Unia, która mimo politycznych problemów łączy i wciąż jest perspektywą dla kolejnych pokoleń. I druga strona tego samego kontynentu. Raptem kilkaset kilometrów od Warszawy. Ulice białoruskiego Mińska. Szeregi milicyjnych wozów do rozpędzania manifestacji. Oddział OMON w siedzibie Centrum Obrońców Praw Człowieka „Wiasna". Ponad pół setki zatrzymanych, manifestacje, pałowanie, areszty.
Jakże kontrastują ze sobą te dwa obrazki. Czyż ten drugi nie jest najlepszym argumentem na rzecz pierwszego? Tak, ulice Mińska w sobotni Dzień Wolności obchodzony przez środowiska niezależne Białorusi to wielki krzyk za europejską jednością. Kiedyś, owszem, Unia może i miała być plastrem na pokaleczone wojnami ciało Europy. Z czasem stała się instrumentem jedności i wyrównywania szans.

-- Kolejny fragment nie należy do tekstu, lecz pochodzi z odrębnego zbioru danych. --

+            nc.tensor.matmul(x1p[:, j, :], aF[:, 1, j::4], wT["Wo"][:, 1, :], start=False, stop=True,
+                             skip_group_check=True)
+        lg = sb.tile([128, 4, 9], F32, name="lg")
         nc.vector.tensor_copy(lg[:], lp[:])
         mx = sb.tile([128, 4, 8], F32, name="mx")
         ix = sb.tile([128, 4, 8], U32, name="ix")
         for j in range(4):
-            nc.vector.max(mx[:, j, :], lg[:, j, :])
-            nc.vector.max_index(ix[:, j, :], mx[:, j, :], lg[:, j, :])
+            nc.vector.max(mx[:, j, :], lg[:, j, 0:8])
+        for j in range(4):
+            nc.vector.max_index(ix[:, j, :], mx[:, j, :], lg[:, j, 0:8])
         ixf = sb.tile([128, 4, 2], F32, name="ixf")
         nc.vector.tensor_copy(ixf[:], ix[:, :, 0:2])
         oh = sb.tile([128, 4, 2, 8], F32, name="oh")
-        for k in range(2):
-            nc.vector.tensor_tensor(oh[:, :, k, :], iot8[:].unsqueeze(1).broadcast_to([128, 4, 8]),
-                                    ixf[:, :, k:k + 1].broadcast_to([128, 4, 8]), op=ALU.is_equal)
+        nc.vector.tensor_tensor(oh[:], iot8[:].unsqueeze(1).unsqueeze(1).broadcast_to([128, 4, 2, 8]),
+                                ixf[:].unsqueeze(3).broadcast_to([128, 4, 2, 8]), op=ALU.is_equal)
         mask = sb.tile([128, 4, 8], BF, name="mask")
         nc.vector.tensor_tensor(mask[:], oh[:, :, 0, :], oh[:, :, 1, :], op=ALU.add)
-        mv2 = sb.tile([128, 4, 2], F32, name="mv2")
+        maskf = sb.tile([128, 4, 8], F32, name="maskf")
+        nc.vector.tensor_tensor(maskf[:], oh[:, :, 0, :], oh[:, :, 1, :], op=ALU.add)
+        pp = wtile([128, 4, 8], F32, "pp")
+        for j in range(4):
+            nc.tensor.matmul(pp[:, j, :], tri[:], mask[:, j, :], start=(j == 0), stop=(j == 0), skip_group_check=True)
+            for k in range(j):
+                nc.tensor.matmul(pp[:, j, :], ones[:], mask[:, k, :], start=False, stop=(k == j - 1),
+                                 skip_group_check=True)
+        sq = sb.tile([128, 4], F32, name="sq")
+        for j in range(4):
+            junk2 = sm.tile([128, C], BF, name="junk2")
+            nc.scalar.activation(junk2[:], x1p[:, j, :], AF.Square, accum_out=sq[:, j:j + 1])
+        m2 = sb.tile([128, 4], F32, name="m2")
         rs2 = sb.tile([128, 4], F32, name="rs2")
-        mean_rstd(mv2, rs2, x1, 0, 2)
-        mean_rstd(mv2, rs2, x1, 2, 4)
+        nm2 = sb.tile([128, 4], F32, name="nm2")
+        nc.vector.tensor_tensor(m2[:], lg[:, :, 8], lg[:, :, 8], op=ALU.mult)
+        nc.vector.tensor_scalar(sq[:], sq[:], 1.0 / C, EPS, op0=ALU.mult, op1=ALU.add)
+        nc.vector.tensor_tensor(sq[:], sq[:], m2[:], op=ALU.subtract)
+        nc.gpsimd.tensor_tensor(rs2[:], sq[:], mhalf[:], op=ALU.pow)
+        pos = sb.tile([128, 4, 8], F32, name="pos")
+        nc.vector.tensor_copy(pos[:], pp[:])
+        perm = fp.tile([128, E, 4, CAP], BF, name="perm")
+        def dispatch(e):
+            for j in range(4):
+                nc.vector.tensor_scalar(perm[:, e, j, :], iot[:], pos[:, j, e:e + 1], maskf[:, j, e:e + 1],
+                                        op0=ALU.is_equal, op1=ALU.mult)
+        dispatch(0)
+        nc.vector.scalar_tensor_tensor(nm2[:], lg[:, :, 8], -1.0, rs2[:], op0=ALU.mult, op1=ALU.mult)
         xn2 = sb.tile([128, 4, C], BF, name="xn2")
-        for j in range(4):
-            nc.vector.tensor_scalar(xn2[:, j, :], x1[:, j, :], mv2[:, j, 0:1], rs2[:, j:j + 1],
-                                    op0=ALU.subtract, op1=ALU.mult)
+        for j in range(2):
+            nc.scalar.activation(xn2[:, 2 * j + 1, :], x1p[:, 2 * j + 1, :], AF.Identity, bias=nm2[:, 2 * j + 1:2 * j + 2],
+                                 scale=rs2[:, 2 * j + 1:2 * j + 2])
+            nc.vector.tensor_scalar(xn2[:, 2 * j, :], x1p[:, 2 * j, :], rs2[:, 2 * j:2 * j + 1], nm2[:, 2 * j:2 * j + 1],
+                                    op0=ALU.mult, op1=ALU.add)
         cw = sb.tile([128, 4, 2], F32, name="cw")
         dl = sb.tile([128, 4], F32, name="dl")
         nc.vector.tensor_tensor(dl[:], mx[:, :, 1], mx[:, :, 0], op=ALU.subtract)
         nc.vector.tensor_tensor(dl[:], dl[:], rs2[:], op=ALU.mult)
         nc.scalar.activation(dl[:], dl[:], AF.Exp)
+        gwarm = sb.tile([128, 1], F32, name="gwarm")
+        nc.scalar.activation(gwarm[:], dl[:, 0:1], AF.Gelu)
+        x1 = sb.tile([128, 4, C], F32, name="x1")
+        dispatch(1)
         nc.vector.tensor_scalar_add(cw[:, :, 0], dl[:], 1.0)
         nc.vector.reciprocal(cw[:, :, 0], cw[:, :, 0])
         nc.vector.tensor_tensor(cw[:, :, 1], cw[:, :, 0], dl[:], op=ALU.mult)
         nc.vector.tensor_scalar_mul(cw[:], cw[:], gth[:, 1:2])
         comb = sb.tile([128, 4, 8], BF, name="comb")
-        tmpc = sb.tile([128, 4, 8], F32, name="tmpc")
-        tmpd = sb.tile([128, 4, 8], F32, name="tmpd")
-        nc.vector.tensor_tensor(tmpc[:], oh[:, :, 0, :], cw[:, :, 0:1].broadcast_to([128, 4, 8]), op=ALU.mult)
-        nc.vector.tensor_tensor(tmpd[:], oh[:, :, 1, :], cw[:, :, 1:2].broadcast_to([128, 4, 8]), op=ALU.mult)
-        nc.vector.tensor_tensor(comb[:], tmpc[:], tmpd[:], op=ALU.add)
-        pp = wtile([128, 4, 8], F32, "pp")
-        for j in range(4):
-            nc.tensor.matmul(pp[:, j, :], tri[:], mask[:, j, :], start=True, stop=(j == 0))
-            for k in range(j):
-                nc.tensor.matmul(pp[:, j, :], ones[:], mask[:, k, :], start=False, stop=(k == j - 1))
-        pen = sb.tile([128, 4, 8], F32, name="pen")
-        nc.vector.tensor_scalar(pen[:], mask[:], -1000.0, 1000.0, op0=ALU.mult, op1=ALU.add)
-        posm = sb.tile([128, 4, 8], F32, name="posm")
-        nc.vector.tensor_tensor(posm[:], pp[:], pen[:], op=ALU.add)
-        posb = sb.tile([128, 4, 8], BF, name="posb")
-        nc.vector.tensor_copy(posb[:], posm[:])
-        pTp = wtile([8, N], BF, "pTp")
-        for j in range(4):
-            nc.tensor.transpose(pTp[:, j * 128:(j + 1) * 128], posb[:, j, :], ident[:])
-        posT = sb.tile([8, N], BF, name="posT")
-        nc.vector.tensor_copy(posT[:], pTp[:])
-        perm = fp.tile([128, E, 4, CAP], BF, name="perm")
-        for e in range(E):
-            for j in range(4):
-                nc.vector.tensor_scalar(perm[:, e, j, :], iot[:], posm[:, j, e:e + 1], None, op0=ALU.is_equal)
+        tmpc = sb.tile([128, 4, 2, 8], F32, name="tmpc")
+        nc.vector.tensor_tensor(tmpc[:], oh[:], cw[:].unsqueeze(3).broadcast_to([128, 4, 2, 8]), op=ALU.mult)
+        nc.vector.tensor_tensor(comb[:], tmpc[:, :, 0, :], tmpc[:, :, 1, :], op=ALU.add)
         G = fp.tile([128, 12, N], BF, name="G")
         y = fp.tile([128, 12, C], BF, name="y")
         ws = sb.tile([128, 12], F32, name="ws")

Ale dziś to jeszcze coś więcej. Unia to klub państw przyzwoitych, honorujących polityczną wolność, demokratyczne standardy, prawa człowieka. Ulice Mińska, a nawet Kijowa, by nie wspomnieć o Moskwie, są po przeciwnej stronie. Tam wciąż obowiązuje turański model polityki. Rządzi autokracja i arbitralność władzy. Czy naprawdę z perspektywy Paryża, Berlina, Warszawy tego nie widać?

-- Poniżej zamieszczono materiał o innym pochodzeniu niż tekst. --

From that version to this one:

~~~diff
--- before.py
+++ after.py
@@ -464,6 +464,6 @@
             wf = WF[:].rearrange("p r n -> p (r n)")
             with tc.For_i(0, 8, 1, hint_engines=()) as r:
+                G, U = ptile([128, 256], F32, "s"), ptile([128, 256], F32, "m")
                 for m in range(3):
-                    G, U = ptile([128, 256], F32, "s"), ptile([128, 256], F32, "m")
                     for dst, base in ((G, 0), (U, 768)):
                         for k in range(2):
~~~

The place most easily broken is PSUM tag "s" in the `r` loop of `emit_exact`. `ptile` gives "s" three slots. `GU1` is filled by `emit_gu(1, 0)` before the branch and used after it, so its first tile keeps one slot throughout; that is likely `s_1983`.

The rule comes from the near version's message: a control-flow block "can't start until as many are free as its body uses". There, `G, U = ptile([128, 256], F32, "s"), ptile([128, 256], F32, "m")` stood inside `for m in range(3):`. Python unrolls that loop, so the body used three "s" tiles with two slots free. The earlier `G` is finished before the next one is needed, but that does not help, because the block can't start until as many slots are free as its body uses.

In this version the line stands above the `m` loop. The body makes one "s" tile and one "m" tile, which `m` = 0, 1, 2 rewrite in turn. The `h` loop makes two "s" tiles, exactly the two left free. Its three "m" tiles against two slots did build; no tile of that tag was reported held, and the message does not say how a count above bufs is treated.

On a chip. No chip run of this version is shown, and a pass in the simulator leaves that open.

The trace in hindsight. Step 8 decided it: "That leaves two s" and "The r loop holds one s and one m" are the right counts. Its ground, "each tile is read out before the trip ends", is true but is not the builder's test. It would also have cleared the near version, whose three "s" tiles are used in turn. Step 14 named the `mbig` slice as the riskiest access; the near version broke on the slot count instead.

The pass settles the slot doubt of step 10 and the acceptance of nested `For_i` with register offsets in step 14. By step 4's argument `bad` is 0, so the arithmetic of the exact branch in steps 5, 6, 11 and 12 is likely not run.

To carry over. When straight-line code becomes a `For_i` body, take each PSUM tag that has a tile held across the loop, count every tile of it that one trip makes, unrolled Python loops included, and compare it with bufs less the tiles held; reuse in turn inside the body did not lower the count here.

Dlatego dziwię się tym, którzy igrają z jednością Unii. Podważają sens wspólnoty zasad. Zwłaszcza tu, nad Wisłą, czyż białoruski przykład nie jest dostatecznie wyraźny? Tak, Białoruś może się wydarzyć i tu, jeśli do tego doprowadzimy. Dlatego chrońmy nasz euroentuzjazm jak tylko się da. Bójmy się zarazy krzywych min i straszenia Niemcami. Suwerennie podjęliśmy ten wybór, jesteśmy w Unii zasad i przede wszystkim ze względu na zasady. Deklaracja rzymska to oczywiście żadna rewolucja, choć fakt, że odpowiada na płynące z Wyszehradu postulaty, ma swoje znaczenie. Jedność, równe prawa, szacunek dla narodowego parlamentaryzmu to dobre znaki dla nas wszystkich. Także wybór wspólnych kierunków przekonuje. Bezpieczeństwo granic zewnętrznych, walka z terroryzmem, troska o wspólny rynek, przeciwdziałanie wykluczeniom. To jasno sprecyzowane zadania.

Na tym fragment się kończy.